La primera comparación es el ticket del pasaje emitido por un computador y la venta por ventanilla del pequeño grueso cartón que coleccionábamos. La boletería llena de cartoncitos que eran el pase a todos los destinos del ensueño y su máquinita mordedora, que con su trac trac daba el permiso de la salida al boleto de cartón.
La salida suave y silenciosa ssssssssssssss del automotor y la ruidosa, tiranteada del chu..chu...chu de la locomotora a vapor.
La azafata y el vendedor del carrito de pasillo lleno de bebidas en lata y paquetes de galletas, chocolates, con el antiguo vendedor en canasto de la Papaya, Malta, Bilz y Pilsener.
Las luminarias fuorescentes de los coches modernos y las lámpara de bombilla y pantallas de bibelot de los antiguos coches metálicos alemanes de año 25.
El anuncio del itinerario por circuito de audio con el anuncio a viva voz del inspector a la cercanía de cada estación.
El minúsculo bar de medio coche con el elegante antiguo coche comedor donde atendían mozos de impecable blanca librea y negra corbata de humita.
Ya no están ni van a ninguna parte los vendedores de un cuantuhay, la muchacha cantora con su acompañante ciego y los revisores de los descansos de los ejes de las ruedas con su lampara de carburo en cada estación.
El viaje se preparaba con antelación, el infaltable fiambre de gallina y los huevos duros y los lentes oscuros que nos protegían de los carboncillos que se colaban por las porfiadas ventanillas.
De los recuerdo de la antigua cuncuna metálica a vapor tengo uno especial, uno de esos que no se olvidan nunca, un algo que ocurre misteriosamente y que te deja a la espera.
En unos de mis viajes de regresos a casa, subieron en la Estación de Curicó una mamá con una niña, un niño y la nana, se instalaron en el acolchado asiento de cuero anterior al mío.
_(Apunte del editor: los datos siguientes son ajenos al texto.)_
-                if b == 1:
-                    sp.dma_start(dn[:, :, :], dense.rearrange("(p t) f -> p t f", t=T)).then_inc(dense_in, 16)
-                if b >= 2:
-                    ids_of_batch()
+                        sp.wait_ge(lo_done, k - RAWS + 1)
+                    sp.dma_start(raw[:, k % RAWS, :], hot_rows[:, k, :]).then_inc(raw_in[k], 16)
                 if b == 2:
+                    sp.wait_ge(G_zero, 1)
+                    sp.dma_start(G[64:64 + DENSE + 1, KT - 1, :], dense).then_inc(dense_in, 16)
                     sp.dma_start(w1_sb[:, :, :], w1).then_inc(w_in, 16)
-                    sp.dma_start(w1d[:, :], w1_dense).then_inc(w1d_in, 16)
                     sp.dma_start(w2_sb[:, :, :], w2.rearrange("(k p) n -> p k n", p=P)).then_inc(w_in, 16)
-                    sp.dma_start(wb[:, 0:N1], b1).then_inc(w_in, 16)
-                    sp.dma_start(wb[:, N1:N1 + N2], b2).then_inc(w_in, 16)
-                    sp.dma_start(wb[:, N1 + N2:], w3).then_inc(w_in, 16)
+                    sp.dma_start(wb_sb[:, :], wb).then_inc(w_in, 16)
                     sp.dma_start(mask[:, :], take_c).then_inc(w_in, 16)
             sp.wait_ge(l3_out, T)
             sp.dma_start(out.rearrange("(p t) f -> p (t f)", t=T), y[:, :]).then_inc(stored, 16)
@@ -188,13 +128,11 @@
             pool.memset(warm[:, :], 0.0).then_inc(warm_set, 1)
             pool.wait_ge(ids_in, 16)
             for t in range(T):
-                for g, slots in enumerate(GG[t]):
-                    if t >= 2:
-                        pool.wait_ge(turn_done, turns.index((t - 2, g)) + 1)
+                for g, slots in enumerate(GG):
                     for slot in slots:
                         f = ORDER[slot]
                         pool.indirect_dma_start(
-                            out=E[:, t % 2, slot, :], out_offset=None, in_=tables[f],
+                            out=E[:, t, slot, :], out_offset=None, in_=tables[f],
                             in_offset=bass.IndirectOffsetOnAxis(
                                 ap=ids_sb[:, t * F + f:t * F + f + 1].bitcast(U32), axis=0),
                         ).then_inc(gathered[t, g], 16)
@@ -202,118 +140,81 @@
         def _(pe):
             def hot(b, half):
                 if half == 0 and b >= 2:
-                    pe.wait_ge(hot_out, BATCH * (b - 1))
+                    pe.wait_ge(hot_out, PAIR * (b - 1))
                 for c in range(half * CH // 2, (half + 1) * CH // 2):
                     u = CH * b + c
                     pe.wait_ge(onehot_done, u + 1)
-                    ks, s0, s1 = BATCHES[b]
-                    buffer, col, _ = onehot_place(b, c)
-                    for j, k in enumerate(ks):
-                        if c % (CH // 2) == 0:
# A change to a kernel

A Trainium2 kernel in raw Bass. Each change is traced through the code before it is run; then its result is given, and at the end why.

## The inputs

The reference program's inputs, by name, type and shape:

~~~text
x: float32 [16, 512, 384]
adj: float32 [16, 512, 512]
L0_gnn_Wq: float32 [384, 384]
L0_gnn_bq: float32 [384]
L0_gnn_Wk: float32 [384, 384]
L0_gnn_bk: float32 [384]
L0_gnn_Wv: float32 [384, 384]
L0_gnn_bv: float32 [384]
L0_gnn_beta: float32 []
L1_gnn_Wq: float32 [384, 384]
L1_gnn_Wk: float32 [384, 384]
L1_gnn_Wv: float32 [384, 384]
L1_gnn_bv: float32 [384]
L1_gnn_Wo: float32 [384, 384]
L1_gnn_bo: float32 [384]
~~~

De los cuatro la niña fue la que me llamó más la atención, era morena de trenzas y una gran cinta le coronaba la cabeza, venía enojada por algo, en algún momento nos miramos y me hizo un gran desprecio en torsión.
Años después me encontré con la Mafi en la U, nos enamoramos y nos juntamos por 38 años, hasta que partió con un invisible boleto al país del sueño, y sin un beso de adiós. Y apareció la foto, ahí estaban congelados en el tiempo tal como se me habían quedado guardados en algún rincón de mi alma-cerebro-corazón, su hermano Lucho y ella con sus trenzas y la gran cinta en el pelo, era la niña del tren, la que una tarde lejana subió en la Estación de Curicó.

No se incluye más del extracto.